Um
hino à caridade conjugal (2)
(Peter Nadas - Eq. 5A)
Na primeira parte destas considerações, tentamos
aprofundar e conhecer melhor o pensamento do Papa Francisco quando ele analisa,
no quarto capítulo da Exortação Apostólica Amoris Laetitia, o Hino à Caridade
do apóstolo Paulo aplicando-o à vida conjugal e familiar.
Continuando essa análise, o Papa para na expressão “[o
amor] não é interesseiro”. Das várias
traduções desse texto, tira-se a conclusão de que no verdadeiro amor, aquele
que ama verdadeiramente não coloca em primeiro lugar aquilo que é seu, aquilo
que é de seu interesse. Pode-se argumentar que essa visão se contrapõe ao
grande mandamento de Deus, amar ao próximo como a si mesmo, onde parece que o
paradigma do amor é o amor a si mesmo. Existem algumas interpretações
psicológicas, segundo as quais, se alguém é incapaz de amar a si mesmo, como
será capaz de amar o outro? Mas segundo santo Tomás de Aquino, é “mais próprio
do amor querer amar do que querer ser amado”. Ele cita o exemplo das mães “que
são as que mais amam, procuram mais amar do que ser amadas”[1].
A cada momento da vida, somos levados a fazer
escolhas. Desde o momento em que o despertador toca e eu decido levantar ou
continuar a dormir, estou tomando decisões. Na vida conjugal, praticamente
todas as escolhas que fazemos estão ligadas à nossa condição de pessoas
casadas. Em situações idênticas, as decisões de um solteiro poderão ser bem
diferentes de uma pessoa casada. A busca da felicidade do outro poderá ser
determinante da minha própria realização, da minha própria felicidade. De certa
forma, assim, a minha felicidade está “embutida” na felicidade do outro.
Poderei não “gostar” do que estou fazendo – deixando minhas coisas arrumadas ou
cozinhando – mas me sentirei feliz porque sei que o outro ou a outra ficará
mais feliz.
O Papa, levando essas escolhas até as últimas
consequências nos lembra que “o amor maior” pode levar a “dar a vida pelo
outro”. Não se trata tão somente de não ser “interesseiro”, mas de ser capaz de
se desprender daquilo que seria de meu interesse particular. Quantas e quantas
uniões matrimoniais se desfazem, hoje, pela falta deste real desprendimento?

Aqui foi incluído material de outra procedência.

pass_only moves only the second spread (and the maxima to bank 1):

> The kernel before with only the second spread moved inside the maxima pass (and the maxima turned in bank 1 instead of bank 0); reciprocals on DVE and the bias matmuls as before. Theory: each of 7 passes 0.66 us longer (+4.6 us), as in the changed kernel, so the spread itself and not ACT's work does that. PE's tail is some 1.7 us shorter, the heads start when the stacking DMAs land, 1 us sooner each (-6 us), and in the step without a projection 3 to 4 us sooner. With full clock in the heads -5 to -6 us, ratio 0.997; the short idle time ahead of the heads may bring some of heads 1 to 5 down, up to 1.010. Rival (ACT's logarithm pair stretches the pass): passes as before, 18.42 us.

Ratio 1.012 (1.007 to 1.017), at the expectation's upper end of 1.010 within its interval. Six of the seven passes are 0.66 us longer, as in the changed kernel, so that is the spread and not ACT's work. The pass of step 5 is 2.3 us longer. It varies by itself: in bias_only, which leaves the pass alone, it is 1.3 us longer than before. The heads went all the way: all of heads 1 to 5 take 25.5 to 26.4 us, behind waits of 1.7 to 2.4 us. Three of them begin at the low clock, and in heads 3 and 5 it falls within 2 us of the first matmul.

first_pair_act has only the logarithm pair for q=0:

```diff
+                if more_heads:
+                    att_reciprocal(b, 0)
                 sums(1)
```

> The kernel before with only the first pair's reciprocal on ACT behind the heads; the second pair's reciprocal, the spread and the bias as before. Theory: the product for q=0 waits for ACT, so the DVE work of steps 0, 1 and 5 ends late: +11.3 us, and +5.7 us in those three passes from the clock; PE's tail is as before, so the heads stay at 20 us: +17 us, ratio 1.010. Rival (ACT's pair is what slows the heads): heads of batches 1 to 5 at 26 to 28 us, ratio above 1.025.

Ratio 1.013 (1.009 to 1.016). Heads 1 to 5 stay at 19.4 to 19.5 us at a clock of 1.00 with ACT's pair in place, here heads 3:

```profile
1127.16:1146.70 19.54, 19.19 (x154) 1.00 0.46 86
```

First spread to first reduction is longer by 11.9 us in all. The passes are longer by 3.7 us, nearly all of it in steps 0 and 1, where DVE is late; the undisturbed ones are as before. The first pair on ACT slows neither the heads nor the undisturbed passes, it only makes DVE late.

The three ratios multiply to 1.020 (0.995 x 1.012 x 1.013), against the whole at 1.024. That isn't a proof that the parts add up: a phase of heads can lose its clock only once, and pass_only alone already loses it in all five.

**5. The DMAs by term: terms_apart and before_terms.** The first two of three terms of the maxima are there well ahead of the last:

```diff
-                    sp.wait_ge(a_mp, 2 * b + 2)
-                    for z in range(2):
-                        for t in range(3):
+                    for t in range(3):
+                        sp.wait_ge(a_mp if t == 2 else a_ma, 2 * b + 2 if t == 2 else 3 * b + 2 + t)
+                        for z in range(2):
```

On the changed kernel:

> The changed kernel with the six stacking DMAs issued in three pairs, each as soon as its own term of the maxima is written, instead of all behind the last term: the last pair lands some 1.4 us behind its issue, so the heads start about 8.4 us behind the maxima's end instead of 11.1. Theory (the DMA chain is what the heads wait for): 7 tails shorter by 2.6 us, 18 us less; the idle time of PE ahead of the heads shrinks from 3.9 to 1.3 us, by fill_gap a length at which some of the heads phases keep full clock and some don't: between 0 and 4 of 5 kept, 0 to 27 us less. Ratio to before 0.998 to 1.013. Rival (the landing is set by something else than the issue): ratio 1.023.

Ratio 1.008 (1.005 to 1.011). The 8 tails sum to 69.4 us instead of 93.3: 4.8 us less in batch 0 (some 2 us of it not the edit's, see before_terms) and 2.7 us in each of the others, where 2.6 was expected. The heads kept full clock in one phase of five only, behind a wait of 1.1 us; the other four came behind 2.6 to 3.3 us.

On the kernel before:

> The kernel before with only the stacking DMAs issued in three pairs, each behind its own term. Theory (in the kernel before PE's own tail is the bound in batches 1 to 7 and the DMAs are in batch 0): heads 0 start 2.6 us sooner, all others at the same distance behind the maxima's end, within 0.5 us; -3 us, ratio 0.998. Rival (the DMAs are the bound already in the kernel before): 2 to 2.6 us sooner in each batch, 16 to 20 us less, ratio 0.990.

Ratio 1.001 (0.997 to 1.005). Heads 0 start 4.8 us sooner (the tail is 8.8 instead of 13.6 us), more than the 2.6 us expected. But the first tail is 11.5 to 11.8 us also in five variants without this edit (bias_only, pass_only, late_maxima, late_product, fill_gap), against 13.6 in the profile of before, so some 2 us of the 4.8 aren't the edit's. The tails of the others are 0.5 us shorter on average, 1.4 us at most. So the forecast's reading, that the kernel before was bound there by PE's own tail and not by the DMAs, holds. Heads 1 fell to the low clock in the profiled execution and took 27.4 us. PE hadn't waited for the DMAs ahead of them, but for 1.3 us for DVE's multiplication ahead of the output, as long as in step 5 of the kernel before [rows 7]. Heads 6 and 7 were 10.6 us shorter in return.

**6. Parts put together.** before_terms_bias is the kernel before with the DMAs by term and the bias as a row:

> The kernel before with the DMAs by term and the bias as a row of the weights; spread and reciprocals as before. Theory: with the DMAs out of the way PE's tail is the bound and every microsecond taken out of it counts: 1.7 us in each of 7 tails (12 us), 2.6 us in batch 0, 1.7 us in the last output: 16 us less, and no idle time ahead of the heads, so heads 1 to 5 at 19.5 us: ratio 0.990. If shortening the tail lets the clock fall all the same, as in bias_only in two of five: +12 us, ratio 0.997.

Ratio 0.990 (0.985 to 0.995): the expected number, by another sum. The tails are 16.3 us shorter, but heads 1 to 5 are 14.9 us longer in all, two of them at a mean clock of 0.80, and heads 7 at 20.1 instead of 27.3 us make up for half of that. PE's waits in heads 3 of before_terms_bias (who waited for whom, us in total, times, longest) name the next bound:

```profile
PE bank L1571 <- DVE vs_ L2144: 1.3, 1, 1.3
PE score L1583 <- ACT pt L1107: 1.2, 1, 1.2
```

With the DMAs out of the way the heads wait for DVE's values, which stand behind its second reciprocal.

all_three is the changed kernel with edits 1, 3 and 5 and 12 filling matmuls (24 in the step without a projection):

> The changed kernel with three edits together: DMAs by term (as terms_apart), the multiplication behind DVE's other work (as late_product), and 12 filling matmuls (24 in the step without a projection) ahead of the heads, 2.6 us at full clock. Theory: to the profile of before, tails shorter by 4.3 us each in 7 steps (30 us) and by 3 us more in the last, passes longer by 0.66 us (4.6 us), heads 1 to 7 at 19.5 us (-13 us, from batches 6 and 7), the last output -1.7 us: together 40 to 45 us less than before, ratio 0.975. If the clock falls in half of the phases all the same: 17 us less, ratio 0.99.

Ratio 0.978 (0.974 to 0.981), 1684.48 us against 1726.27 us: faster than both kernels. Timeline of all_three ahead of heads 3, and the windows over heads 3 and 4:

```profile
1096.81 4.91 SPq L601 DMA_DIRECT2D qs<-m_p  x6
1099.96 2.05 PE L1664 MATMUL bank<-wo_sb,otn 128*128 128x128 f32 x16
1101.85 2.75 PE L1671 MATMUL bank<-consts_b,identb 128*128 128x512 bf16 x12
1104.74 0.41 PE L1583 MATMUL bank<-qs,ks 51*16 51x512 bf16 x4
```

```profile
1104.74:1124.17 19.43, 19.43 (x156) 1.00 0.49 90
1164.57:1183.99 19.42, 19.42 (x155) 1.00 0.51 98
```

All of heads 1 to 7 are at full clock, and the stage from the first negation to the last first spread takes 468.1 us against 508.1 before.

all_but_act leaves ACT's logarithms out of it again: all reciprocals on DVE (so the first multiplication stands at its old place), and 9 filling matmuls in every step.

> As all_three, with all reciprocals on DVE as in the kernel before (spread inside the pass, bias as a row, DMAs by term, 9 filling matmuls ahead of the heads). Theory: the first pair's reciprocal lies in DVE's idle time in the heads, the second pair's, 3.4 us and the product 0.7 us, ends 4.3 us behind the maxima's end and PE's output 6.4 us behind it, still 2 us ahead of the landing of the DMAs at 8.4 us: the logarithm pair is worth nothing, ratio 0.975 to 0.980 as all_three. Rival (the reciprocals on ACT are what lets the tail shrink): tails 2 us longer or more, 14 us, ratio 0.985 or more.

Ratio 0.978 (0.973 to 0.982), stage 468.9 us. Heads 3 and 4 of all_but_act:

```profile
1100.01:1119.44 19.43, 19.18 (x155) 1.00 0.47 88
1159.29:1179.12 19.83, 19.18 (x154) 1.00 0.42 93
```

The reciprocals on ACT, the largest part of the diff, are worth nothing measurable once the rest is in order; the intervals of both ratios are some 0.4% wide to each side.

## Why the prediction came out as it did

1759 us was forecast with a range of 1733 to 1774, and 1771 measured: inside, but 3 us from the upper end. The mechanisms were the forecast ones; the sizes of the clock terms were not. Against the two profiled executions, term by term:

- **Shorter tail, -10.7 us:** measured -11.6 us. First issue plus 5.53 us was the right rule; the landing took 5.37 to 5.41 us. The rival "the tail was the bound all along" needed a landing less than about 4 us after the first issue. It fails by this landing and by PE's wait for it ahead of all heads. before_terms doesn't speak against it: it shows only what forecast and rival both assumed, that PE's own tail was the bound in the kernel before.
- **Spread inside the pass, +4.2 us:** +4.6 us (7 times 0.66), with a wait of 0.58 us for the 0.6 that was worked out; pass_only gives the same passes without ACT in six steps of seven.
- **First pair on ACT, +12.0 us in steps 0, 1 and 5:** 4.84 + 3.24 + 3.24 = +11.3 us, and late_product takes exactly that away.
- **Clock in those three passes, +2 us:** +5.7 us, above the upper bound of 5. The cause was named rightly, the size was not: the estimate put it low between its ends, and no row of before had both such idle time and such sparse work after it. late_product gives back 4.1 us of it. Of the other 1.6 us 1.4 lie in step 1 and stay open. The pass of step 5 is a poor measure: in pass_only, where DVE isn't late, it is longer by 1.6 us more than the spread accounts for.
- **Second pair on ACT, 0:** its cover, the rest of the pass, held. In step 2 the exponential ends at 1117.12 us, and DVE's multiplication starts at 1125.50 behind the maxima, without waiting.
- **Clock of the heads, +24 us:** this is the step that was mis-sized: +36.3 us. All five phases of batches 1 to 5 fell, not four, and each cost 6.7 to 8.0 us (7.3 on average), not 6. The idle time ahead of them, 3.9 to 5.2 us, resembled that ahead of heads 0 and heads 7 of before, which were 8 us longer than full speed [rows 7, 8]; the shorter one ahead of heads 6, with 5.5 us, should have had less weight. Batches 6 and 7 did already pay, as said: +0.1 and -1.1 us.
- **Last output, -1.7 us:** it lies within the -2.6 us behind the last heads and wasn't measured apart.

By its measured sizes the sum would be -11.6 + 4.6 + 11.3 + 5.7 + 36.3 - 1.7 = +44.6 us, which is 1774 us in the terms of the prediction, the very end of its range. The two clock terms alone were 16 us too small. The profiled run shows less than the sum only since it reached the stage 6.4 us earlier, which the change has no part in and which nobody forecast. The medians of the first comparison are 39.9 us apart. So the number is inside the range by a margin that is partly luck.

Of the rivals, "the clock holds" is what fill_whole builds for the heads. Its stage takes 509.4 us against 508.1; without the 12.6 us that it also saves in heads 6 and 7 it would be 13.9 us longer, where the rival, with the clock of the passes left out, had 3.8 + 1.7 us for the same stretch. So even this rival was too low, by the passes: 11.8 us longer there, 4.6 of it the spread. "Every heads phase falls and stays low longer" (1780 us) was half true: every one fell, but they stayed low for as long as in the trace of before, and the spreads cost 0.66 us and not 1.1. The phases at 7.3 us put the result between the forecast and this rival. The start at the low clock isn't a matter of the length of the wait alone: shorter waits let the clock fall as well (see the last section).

São Paulo continua, dizendo que o amor “não se encoleriza“. Francisco interpreta
essa atitude como sendo a capacidade do amor de não se deixar levar por “uma
violência interna”. E acrescenta: “A indignação é saudável, quando nos leva a
reagir perante uma grave injustiça; mas é prejudicial, quando tende a impregnar
todas as nossas atitudes para com os outros”. São atitudes que provocam uma situação
irrespirável na família. E o Papa, lembrando Efésios 4, 26 – “Não se ponha o
sol sobre vossa ira” – sugere: “Nunca se deve terminar o dia sem fazer as pazes
na família”. E quando São Paulo diz,
ao citar a qualidade seguinte, que o amor “não leva em conta o mal sofrido”,
que, em outras palavras, não fica ressentido, ele está falando do perdão, do
amor que sabe perdoar.
Se agíssemos como Jesus
que, crucificado, compreende a fraqueza alheia e pede: “Pai, perdoa-lhes! Eles
não sabem o que fazem”, o perdão seria o instrumento para fortalecer nosso amor
conjugal. Infelizmente, em muitos lares, os ressentimentos vão crescendo pela
falta desse perdão e “qualquer erro ou queda do cônjuge pode danificar o
vínculo de amor e a estabilidade familiar”.
A verdadeira capacidade
de perdoar começa por saber perdoar-se a si mesmo. E “isto pressupõe a
experiência de ser perdoados por Deus, justificados gratuitamente e não por
nossos méritos”. É a aceitação desse amor incondicional de Deus que nos permite
amar e perdoar sem limites, mesmo que os outros “tenham sido injustos conosco”.
Sem essa condição, a família poderá tornar-se “um espaço de permanente tensão
ou de castigo mútuo”.
Será que em nosso lar, em
nosso casal, conseguimos viver o amor proposto por São Paulo; será que tentamos
compreendê-lo como o Papa nos indica? Será que nossos diálogos conjugais têm a
coragem de enfrentar esse questionamento?
Continuaremos a examinar
o nosso amor conjugal frente ao Hino à Caridade em próximos capítulos.